Highly efficient removal of Cs(I) using the magnetically separable potassium ferrocyanide: Mechanism, economic analysis, and impact insights

Abstract

Cs nuclides, originating from nuclear weapon tests or compromised nuclear power plants are highly mobile and easily migrate among environmental media, eventually bio-accumulating in the human body and causing serious disease. Reliable and highly efficient removal of Cs(I) ions from radioactive wastewater is of great importance. Herein, a novel magnetic potassium ferrocyanide nanocomposite, viz. K4Fe(CN)6@Fe3O4, was rationally designed for Cs(I) removal. Through a well-controlled in-situ growth method, potassium ferrocyanide [K4Fe(CN)6, KFC] nanocrystals were in-situ grown onto the surface of Fe3O4 nanospheres forming KFC@Fe3O4 nanocomposite.

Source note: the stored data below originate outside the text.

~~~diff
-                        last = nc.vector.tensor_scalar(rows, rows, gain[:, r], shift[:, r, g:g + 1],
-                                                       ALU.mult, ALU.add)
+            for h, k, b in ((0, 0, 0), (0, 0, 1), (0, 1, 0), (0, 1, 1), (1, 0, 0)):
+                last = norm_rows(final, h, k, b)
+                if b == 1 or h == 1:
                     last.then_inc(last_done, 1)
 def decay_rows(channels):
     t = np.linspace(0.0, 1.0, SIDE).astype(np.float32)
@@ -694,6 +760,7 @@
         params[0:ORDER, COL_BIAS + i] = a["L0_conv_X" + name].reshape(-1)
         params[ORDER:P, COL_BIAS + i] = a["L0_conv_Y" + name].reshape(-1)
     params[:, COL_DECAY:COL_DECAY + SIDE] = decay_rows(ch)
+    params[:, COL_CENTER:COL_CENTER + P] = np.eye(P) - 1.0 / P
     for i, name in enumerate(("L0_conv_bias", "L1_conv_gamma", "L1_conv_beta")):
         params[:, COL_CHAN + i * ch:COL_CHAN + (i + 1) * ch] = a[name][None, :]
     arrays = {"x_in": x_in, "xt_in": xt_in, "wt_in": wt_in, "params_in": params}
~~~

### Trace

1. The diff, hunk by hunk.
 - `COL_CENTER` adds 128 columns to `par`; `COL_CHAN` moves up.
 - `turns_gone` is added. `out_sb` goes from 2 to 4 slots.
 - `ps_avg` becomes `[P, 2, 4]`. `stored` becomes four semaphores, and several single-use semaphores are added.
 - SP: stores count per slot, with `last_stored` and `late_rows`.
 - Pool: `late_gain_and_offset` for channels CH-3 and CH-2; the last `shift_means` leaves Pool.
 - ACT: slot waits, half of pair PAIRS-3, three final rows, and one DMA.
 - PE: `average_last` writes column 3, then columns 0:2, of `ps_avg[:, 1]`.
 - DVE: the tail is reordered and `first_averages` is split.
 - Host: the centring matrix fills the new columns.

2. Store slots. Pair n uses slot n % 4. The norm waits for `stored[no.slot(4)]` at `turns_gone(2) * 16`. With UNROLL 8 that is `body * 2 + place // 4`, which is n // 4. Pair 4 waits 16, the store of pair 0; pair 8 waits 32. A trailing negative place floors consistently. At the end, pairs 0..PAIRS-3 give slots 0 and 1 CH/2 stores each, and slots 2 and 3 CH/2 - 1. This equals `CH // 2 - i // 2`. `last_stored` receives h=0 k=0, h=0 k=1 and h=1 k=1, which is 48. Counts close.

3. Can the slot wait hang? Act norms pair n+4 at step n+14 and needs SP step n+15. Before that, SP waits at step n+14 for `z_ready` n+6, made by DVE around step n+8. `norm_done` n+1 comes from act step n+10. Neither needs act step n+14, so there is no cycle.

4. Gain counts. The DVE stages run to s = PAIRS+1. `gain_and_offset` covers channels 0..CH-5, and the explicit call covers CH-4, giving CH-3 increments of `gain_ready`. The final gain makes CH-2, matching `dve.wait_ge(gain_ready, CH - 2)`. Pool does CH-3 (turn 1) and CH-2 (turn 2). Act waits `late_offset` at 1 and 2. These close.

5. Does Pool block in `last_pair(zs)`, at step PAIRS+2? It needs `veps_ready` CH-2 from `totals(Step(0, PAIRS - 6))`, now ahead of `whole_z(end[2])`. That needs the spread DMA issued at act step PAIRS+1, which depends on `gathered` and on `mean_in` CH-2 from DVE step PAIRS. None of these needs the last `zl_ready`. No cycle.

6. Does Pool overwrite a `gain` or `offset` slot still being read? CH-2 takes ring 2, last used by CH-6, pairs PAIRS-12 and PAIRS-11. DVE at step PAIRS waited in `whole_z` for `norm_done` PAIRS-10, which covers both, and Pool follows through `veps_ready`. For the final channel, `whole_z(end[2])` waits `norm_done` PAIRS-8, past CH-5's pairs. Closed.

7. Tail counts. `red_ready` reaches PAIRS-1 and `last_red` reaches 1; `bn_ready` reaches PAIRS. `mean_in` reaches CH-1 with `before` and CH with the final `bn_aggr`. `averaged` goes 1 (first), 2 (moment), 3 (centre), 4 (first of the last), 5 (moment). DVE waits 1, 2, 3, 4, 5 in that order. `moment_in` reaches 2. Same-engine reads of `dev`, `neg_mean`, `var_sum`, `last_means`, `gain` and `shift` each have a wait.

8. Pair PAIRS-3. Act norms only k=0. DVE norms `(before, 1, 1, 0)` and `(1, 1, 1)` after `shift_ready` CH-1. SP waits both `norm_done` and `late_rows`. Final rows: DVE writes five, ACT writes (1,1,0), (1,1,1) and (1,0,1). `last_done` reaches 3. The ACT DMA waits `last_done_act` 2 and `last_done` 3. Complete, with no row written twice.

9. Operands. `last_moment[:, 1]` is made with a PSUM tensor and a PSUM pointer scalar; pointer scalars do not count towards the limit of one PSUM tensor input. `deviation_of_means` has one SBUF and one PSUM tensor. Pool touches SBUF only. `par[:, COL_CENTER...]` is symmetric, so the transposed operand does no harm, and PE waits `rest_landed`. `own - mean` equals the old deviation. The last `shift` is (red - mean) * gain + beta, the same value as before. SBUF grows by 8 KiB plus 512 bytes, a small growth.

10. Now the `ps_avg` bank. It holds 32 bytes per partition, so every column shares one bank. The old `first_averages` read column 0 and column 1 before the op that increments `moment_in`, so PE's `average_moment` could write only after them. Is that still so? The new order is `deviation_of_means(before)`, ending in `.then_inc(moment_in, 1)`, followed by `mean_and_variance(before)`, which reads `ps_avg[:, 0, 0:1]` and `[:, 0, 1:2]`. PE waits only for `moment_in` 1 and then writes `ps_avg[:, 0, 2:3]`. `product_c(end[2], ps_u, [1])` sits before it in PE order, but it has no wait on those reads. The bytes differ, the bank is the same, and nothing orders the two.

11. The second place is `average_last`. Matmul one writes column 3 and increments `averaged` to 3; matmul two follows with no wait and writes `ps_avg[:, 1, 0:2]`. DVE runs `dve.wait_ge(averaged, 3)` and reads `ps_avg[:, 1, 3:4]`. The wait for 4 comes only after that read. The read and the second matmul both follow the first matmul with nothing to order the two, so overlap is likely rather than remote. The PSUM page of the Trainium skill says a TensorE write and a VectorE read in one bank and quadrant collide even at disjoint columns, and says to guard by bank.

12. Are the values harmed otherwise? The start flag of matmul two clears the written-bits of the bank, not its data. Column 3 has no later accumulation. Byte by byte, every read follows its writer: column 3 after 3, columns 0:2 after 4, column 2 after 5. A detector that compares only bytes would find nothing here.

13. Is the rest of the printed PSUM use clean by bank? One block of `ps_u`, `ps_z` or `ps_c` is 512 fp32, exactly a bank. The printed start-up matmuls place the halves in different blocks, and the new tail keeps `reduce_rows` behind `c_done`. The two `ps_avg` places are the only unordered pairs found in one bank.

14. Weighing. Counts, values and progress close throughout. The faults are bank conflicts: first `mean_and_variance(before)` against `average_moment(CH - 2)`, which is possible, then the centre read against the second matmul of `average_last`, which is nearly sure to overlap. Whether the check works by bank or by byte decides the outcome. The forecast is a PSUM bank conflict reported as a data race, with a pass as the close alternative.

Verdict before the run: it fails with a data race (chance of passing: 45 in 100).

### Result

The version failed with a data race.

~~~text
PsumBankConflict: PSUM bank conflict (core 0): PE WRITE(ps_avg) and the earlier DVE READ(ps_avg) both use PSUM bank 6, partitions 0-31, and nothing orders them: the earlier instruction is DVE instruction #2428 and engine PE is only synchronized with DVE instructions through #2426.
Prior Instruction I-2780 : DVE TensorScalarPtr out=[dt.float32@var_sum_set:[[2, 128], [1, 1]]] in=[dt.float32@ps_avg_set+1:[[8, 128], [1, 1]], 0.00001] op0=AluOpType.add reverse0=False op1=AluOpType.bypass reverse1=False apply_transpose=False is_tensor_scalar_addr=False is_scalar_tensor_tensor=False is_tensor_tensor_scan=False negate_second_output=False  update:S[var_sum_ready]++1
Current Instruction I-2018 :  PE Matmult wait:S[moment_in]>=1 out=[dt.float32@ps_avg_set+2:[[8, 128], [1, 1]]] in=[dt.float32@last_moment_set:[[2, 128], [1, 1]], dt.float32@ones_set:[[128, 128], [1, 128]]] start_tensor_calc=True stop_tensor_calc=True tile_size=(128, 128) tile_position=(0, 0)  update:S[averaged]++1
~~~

The Cs(I) removal rate of KFC@Fe3O4 can reach over 95% within a relatively short time. Even in the presence of considerable amounts of Na+, Ca2+ and NH4+ ions, KFC@Fe3O4 maintained a considerably high removal rate. KFC@Fe3O4 yielded a relatively lager saturation magnetization value, enabling its rapid separation from the reaction system by introducing an external magnetic field. Notably the embedded potassium in KFC@Fe3O4 plays a vital role in Cs(I) exchange process. The experimental results underscore the superior performance of KFC@Fe3O4 as a potential Cs(I) adsorbent in wastewater. The implications of this study reach extend beyond mere technological advancements, highlighting that the application of this novel methodology for nuclear wastewater treatment requires the engagement of a broad spectrum of potential users. Overall, this study elucidated the mechanism of Cs(I) removal by KFC@Fe3O4, ad developed an eco-friendly and cost-effective strategy for radioactive wastewater purification, while deliberating on the advantages and potential challenges of scaling up the material and process for future application.